Provided it’s properly disclosed (there was a small controversy in the Amazon Associate thread where I found out about that) this is a clever idea. Smaller affiliates, as well as those who are less technically savvy or short on time, might find this handy, but won’t have to bear any upfront cost. And these services are there to let you grow incremental revenue, so they won’t be losing anything.
By the way these discussion boards are sometimes entertaining: "getting rid of Amazon and sticking with CJ is like dumping Cameron Diaz for Rosanne Barr." Yes indeed. I’m starting to get rid of my Half.com links (managed by CJ) on SciFan since they don’t bring much money, I’m only paid on new sign-ups vs. sales (which might fit their business model but not mine) and CJ is demonstrating stubborn cluelessness about the whole "scumware" issue. No, rephrase that, they’re not being clueless, they’re being stupid.
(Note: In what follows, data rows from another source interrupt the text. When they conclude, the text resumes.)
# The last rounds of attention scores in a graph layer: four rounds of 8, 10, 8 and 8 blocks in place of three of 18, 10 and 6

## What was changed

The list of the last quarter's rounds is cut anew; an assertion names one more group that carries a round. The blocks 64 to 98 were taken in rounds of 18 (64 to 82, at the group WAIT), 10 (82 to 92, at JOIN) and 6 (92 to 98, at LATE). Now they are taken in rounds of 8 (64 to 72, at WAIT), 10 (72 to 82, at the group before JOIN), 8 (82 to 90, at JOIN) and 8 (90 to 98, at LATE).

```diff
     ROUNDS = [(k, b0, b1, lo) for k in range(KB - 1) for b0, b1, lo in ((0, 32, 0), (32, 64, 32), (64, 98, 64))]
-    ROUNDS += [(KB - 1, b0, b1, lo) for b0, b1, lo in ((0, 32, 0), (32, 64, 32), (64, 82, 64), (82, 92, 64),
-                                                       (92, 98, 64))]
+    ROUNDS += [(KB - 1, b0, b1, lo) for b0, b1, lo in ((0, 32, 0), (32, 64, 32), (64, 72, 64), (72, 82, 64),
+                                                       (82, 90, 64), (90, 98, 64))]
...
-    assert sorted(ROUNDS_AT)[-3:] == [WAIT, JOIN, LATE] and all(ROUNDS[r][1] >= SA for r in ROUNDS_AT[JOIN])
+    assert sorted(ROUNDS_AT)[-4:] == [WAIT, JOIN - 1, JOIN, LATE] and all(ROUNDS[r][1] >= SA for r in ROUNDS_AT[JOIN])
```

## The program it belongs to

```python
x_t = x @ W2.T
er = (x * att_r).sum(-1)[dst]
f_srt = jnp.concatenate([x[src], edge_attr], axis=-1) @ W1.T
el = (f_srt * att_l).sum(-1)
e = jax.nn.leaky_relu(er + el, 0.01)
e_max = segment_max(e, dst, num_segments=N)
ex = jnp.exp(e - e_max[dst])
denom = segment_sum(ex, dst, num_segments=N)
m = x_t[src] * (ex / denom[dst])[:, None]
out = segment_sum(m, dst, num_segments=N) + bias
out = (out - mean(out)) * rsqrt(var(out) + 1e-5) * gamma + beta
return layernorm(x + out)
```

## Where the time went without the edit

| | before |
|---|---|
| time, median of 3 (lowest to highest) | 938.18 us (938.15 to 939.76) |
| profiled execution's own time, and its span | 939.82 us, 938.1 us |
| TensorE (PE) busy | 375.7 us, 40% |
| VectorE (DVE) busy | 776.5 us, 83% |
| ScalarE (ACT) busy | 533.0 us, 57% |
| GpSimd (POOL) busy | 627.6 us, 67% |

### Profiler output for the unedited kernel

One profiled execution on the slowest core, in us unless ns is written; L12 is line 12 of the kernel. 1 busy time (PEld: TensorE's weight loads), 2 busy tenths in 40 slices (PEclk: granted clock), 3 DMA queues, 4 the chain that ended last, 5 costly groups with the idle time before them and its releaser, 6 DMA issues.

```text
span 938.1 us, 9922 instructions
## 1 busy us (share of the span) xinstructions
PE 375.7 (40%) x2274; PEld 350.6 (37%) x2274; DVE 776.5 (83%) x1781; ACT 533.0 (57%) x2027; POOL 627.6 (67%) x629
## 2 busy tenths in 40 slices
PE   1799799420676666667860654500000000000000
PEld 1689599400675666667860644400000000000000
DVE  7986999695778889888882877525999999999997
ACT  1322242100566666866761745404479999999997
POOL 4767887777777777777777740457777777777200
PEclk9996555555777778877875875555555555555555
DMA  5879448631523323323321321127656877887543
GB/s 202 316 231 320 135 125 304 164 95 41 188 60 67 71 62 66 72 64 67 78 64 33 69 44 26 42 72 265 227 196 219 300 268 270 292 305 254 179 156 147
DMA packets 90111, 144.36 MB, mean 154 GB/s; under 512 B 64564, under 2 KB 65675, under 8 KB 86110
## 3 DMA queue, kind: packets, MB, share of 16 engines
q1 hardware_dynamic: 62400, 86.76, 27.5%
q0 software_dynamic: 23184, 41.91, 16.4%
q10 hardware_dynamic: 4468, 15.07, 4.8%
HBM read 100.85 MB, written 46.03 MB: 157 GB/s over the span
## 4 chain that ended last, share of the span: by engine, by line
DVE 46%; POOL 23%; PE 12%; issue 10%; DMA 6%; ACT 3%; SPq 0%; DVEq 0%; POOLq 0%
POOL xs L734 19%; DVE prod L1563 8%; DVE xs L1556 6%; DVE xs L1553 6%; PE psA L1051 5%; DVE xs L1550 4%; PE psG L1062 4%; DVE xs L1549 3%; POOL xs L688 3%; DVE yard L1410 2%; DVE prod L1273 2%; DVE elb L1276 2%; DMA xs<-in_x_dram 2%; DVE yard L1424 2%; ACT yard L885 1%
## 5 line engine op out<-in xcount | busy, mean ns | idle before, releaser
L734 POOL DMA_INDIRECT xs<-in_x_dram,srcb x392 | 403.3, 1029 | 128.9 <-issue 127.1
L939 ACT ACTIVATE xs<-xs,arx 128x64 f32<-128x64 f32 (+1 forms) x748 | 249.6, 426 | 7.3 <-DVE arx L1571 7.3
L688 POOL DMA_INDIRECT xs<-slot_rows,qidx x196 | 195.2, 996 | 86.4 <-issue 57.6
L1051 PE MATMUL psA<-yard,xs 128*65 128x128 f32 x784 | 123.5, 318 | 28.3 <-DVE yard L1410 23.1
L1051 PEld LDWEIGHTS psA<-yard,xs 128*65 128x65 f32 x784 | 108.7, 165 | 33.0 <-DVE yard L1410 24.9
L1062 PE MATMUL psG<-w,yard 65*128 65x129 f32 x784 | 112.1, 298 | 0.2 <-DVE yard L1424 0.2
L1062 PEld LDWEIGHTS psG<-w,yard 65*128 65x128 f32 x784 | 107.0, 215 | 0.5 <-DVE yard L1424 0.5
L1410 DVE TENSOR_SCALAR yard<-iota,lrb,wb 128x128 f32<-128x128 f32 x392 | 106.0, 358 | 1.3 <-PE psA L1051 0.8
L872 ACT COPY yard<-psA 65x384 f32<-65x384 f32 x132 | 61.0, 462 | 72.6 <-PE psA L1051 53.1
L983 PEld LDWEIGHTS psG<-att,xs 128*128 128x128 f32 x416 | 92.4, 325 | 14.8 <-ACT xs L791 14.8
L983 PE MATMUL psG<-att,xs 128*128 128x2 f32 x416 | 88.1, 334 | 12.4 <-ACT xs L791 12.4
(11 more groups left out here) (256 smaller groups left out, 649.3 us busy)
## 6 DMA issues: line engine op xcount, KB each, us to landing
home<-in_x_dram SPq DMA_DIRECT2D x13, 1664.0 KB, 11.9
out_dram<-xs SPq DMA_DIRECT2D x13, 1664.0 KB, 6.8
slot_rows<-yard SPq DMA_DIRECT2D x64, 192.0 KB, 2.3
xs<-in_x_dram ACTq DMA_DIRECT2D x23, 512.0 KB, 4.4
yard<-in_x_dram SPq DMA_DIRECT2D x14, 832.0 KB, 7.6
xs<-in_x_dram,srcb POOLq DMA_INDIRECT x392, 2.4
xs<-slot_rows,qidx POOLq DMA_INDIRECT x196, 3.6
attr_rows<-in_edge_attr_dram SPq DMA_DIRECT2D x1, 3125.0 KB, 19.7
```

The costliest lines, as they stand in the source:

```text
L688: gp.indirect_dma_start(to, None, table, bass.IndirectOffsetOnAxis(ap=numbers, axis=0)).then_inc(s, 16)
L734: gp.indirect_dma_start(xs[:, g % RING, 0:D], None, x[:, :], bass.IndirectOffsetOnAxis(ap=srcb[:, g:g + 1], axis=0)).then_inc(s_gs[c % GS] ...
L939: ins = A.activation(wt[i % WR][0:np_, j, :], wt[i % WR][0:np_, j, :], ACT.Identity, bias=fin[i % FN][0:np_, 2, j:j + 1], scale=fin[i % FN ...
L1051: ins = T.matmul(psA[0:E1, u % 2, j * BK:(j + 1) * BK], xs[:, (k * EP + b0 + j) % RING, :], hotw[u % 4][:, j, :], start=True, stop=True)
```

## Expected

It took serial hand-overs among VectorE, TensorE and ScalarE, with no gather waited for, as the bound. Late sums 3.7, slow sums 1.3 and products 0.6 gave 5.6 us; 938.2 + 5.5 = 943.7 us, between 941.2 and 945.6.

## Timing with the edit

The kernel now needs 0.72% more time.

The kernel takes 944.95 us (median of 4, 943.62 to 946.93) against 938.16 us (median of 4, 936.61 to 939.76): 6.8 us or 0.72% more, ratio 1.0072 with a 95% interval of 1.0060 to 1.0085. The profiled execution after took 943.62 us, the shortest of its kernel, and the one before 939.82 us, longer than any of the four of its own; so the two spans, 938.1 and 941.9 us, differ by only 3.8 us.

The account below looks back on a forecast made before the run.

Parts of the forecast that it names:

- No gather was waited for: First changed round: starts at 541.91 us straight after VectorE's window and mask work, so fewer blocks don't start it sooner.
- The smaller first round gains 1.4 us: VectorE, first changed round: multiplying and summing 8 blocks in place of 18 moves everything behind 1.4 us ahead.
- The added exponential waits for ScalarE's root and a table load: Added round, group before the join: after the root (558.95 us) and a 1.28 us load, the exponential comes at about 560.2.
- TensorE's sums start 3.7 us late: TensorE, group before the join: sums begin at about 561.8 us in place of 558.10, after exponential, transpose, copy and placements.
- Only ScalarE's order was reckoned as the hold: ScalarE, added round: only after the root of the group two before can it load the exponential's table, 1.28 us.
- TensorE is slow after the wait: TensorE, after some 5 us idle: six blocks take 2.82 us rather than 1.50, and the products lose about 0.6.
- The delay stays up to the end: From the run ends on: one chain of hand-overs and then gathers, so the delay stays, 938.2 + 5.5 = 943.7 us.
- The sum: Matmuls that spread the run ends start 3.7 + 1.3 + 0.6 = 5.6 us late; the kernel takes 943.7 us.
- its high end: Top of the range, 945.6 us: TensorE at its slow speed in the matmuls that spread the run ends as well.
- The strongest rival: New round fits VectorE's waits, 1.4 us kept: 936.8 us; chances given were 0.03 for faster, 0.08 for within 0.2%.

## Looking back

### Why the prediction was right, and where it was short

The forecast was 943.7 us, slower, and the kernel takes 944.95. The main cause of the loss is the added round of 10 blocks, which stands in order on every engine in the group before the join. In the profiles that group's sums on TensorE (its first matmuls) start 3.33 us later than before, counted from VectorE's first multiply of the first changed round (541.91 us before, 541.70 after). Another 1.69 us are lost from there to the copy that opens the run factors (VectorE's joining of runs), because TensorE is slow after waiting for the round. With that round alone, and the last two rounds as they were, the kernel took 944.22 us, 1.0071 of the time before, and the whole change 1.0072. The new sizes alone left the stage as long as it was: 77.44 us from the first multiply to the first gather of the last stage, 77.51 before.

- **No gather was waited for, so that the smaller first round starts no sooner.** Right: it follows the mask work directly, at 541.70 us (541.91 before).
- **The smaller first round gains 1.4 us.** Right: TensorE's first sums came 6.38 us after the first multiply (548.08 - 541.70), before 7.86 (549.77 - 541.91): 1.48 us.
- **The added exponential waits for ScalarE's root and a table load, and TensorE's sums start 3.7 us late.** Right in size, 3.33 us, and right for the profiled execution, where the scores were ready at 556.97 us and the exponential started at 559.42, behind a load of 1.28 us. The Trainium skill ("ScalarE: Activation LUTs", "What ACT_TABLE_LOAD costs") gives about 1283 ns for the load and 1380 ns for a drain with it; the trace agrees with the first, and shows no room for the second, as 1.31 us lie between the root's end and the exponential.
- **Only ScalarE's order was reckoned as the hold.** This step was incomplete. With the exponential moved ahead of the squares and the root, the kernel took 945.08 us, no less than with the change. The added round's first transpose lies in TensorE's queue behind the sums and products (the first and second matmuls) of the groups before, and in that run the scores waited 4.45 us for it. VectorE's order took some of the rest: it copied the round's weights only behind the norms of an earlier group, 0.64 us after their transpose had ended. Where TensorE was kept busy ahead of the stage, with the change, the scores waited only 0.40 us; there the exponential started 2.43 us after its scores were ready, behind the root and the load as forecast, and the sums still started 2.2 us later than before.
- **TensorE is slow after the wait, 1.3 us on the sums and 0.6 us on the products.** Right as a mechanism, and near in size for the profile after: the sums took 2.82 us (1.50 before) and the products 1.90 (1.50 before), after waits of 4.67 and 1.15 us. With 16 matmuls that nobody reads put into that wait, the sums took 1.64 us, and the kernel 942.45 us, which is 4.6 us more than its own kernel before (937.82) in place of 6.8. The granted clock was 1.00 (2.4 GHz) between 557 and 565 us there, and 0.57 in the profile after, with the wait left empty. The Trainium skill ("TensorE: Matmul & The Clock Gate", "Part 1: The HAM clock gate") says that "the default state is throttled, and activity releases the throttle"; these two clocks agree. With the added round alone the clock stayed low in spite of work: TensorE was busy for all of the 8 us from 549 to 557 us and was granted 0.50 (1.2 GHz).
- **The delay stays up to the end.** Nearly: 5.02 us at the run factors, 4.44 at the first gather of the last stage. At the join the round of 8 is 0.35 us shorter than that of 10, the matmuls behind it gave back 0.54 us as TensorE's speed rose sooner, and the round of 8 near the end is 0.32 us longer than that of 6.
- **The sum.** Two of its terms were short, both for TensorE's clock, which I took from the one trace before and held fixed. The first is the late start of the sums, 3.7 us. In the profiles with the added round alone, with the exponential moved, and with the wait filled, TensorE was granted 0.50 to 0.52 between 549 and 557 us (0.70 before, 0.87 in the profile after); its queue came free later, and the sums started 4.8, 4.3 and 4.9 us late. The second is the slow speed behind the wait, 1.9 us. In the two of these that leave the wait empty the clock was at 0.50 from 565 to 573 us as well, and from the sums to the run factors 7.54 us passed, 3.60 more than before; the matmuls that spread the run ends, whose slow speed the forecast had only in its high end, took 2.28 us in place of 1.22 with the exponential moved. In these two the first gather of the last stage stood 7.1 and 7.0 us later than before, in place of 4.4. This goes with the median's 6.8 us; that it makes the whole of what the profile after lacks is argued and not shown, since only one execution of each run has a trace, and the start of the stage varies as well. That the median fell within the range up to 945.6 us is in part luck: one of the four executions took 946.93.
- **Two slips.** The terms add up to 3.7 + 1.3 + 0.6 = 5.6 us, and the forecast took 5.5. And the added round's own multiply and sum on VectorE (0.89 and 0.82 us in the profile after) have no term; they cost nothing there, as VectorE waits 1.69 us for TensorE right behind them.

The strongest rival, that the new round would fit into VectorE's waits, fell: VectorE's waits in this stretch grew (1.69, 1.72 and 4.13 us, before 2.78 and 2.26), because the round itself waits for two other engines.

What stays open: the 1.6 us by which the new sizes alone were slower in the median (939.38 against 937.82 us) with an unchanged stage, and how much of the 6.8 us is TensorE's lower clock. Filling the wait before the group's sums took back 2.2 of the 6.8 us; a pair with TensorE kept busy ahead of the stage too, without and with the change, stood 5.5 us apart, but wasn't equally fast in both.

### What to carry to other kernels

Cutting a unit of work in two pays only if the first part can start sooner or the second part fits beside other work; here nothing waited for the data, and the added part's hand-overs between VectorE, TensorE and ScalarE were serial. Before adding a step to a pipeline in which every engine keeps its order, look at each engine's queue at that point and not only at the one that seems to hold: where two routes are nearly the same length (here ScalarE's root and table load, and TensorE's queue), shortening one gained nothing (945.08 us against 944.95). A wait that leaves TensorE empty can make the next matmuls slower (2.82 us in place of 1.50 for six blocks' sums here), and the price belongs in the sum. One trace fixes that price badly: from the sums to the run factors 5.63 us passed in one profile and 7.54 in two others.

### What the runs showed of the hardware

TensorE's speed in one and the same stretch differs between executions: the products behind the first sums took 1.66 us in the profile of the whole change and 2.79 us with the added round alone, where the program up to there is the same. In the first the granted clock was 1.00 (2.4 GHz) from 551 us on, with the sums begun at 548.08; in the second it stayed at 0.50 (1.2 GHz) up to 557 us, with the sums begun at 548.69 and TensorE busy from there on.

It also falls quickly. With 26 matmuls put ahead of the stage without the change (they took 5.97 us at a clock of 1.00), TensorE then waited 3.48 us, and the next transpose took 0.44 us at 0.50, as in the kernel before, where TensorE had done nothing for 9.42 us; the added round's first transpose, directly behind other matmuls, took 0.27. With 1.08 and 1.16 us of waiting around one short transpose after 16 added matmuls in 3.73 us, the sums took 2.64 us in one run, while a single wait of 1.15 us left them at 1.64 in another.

They don’t even acknowledge the problem upfront on their site. All I’ve got is the same sales copy that’s been sitting there for months. It’s actually good copy targeted by audience, except it’s tiring fast when you’re wondering exactly how much money you’re losing to hijackers while they do exactly nothing to stop fraud.
This weekend I’m going to experiment with, and most probably implement, those scripts that lock out infected users. I’m not going to sit there idly when thieves rob us out of our commissions while Sophie and I bust our asses building the best database about SF/F books out there.
In indirectly related news, Google is rumored to develop product search.